Wie für einen jungen Mann aus wenig privilegierten Verhältnissen nicht untypisch, entschied sich Jedlicka zunächst für eine Ausbildung zum Primarlehrer, die er nach dem Abschluss mit dem Studium des Sekundarlehramts an der Universität Zürich fortsetzte. Hier besuchte er parallel dazu Lehrveranstaltungen in Kunstgeschichte, zunächst bei Josef Zemp und Carl Brun, später auch bei Konrad Escher und Heinrich Wölfflin.
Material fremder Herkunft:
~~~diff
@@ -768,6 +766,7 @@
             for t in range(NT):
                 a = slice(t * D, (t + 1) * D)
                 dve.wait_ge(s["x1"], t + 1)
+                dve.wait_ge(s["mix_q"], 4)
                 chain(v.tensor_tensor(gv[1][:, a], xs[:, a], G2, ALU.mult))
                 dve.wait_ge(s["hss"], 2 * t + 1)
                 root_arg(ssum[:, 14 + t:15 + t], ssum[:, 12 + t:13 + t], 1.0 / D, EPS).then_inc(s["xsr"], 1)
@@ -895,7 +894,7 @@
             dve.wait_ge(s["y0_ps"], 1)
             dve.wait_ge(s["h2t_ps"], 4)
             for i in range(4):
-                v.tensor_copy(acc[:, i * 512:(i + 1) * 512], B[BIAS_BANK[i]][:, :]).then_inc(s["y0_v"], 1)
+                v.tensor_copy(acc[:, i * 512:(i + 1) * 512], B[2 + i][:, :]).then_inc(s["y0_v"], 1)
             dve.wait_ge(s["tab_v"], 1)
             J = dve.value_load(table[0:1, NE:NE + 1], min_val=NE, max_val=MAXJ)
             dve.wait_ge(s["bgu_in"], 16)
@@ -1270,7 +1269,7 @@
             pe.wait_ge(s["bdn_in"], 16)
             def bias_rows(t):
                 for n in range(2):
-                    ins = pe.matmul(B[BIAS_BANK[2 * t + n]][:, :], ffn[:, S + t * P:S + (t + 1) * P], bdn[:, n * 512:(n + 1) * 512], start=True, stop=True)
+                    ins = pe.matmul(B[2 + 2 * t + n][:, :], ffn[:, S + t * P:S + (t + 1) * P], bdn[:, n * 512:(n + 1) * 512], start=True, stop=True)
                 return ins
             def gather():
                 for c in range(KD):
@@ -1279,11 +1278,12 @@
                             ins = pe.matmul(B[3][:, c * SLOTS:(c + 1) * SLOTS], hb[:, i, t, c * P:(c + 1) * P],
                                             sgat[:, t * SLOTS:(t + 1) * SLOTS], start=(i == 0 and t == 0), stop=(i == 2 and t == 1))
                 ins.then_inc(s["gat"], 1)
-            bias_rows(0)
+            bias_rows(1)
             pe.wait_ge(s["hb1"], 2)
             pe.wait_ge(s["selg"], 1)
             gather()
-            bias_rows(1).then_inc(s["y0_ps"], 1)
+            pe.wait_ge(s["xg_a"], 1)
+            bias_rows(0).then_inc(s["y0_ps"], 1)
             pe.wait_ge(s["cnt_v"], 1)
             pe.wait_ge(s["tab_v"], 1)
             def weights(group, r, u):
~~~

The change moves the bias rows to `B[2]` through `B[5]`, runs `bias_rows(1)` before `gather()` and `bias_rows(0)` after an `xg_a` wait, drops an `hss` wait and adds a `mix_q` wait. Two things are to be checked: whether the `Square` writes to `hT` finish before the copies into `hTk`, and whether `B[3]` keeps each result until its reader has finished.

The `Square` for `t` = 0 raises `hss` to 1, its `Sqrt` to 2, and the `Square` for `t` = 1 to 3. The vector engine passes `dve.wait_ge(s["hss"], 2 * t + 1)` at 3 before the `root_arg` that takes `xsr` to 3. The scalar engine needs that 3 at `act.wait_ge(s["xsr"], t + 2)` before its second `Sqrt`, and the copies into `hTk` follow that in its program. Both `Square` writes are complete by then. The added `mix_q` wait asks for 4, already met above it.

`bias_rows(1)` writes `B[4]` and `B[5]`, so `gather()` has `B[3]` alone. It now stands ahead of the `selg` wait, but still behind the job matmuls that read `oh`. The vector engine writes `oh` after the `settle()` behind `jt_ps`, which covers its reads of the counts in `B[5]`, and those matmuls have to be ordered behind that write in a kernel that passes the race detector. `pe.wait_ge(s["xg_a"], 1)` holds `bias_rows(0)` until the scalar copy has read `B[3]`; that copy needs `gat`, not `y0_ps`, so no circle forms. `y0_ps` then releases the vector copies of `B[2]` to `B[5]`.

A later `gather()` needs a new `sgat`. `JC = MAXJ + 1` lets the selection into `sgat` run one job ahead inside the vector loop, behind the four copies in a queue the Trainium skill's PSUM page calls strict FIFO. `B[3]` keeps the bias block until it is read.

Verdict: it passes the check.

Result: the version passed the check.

Nach Erhalt des Lehrerdiploms arbeitete er für drei Jahre als Lehrer an einer Schule in Winterthur, worauf er 1925 entschied, sich ganz dem Kunstgeschichtsstudium zu widmen. 1928 schloss er bei Josef Zemp mit einer Promotion über Toulouse-Lautrec ab – etwa zu jener Zeit muss sich Jedlicka denn auch in Paris von Berenice Abbott porträtiert haben lassen, nun bereits dezidiert den Habitus eines Intellektuellen einnehmend. (Abb. 4) Die 1929 publizierte Dissertation umfasste, wie damals üblich, gerade einmal 48 Seiten; der bescheidene Umfang erweckt jedoch zu Unrecht den Eindruck, dass die Beschäftigung mit Toulouse-Lautrec oberflächlich gewesen sei, veröffentlichte Jedlicka doch noch im selben Jahr bei Bruno Cassirer in Berlin eine mächtige, 400 Seiten umfassende Monografie über den Künstler.[9] Die Habilitation erfolgte 1934 über Manet, und auch hier mündeten die Forschungen in eine umfangreiche Publikation.[10]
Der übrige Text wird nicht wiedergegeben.